WORK ORDER:
Each line containing the string "version" should be copied out of the entries.

**** DATA PROVIDED

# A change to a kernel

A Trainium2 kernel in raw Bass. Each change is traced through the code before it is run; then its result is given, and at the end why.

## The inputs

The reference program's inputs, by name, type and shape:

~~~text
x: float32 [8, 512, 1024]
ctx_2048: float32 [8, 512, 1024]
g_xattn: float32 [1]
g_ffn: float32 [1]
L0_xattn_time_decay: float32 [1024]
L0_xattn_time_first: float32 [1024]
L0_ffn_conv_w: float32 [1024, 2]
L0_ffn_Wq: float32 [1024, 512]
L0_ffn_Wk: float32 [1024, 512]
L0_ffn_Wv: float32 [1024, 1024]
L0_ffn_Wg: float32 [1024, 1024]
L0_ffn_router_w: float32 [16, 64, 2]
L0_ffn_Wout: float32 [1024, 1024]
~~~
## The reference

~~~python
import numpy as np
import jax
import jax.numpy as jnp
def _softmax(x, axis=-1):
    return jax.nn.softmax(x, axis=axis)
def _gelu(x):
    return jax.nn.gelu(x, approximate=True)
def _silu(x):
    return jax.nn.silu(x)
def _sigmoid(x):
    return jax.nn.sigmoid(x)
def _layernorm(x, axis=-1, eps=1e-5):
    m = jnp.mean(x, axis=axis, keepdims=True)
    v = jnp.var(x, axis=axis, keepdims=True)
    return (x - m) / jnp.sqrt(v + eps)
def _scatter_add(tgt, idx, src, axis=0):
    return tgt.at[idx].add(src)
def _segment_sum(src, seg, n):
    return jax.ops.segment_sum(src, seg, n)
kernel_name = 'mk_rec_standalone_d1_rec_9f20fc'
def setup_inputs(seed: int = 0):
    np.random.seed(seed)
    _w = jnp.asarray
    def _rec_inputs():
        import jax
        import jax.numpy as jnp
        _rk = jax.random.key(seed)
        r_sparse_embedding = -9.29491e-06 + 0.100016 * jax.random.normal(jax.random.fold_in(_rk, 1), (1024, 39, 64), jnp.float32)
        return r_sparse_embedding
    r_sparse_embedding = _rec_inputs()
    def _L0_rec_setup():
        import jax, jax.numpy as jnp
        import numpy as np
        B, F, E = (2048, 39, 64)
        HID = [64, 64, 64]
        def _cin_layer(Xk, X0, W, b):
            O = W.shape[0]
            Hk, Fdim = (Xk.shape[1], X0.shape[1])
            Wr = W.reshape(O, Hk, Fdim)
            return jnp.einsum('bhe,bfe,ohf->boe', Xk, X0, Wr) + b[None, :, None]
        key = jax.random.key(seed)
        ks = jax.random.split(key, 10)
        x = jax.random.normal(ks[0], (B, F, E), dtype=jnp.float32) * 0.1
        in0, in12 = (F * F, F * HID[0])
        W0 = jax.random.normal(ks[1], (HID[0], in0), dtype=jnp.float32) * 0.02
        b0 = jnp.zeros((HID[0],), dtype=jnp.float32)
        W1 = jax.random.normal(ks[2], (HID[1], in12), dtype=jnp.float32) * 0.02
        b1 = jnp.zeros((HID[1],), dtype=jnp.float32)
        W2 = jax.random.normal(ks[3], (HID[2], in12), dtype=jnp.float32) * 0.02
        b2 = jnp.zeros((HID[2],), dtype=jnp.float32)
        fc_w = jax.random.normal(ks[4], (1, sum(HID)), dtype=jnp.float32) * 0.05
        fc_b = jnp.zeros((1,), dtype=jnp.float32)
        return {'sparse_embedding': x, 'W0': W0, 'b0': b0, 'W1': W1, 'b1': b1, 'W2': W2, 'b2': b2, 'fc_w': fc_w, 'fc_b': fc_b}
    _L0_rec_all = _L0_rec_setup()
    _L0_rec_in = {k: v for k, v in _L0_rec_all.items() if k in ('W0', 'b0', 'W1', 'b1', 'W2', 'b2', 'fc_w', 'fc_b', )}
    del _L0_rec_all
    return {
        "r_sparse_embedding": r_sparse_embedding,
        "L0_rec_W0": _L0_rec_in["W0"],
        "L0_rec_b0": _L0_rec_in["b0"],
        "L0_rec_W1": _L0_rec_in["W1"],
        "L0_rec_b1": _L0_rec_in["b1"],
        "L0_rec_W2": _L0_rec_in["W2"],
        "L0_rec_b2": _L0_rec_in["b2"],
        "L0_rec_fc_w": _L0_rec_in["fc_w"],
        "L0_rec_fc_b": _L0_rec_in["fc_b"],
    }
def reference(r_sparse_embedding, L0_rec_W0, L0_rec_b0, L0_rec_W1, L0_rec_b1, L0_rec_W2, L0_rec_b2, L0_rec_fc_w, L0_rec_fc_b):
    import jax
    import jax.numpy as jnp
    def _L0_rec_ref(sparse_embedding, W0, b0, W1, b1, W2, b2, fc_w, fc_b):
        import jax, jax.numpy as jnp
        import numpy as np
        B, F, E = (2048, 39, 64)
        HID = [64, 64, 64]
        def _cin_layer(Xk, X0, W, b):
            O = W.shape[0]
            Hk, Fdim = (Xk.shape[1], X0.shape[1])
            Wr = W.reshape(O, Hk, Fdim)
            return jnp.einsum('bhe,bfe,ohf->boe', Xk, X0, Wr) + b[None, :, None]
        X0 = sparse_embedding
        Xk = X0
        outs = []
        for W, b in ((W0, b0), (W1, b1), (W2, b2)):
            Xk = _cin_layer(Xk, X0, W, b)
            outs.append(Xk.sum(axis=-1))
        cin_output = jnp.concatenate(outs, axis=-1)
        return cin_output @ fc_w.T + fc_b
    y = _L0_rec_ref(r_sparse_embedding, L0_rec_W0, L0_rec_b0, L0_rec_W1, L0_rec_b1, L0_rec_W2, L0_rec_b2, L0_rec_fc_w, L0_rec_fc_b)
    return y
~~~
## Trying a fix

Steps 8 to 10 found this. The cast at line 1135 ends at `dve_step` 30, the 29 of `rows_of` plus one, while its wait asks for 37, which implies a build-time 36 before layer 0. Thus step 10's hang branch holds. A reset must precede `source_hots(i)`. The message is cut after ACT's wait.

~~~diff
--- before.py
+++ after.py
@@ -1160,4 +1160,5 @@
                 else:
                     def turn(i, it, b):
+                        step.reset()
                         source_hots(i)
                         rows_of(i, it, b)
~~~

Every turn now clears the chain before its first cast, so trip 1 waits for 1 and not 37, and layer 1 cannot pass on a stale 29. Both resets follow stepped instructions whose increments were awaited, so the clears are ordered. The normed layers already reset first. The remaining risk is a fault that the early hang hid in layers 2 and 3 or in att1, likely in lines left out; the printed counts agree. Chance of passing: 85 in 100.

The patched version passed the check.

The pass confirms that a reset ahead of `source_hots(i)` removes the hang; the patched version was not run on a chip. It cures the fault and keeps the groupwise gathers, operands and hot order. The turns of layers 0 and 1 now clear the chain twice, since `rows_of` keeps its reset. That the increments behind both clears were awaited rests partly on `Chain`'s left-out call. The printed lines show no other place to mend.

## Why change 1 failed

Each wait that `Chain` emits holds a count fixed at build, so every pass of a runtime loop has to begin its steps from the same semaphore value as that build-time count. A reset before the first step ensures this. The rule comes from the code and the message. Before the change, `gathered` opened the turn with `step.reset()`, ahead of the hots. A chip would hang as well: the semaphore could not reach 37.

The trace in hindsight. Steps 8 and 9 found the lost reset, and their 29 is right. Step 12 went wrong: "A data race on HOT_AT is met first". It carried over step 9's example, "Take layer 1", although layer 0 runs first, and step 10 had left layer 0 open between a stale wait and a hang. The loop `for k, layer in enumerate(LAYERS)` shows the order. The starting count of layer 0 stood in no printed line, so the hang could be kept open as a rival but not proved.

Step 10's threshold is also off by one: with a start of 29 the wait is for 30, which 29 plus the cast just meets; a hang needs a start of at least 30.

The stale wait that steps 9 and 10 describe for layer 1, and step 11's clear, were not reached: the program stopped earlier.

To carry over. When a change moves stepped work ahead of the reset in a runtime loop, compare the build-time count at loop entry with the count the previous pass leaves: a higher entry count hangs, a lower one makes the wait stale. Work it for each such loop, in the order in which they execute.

********

OUTPUT:
The patched version passed the check.
The pass confirms that a reset ahead of `source_hots(i)` removes the hang; the patched version was not run on a chip. It cures the fault and keeps the groupwise gathers, operands and hot order. The turns of layers 0 and 1 now clear the chain twice, since `rows_of` keeps its reset. That the increments behind both clears were awaited rests partly on `Chain`'s left-out call. The printed lines show no other place to mend.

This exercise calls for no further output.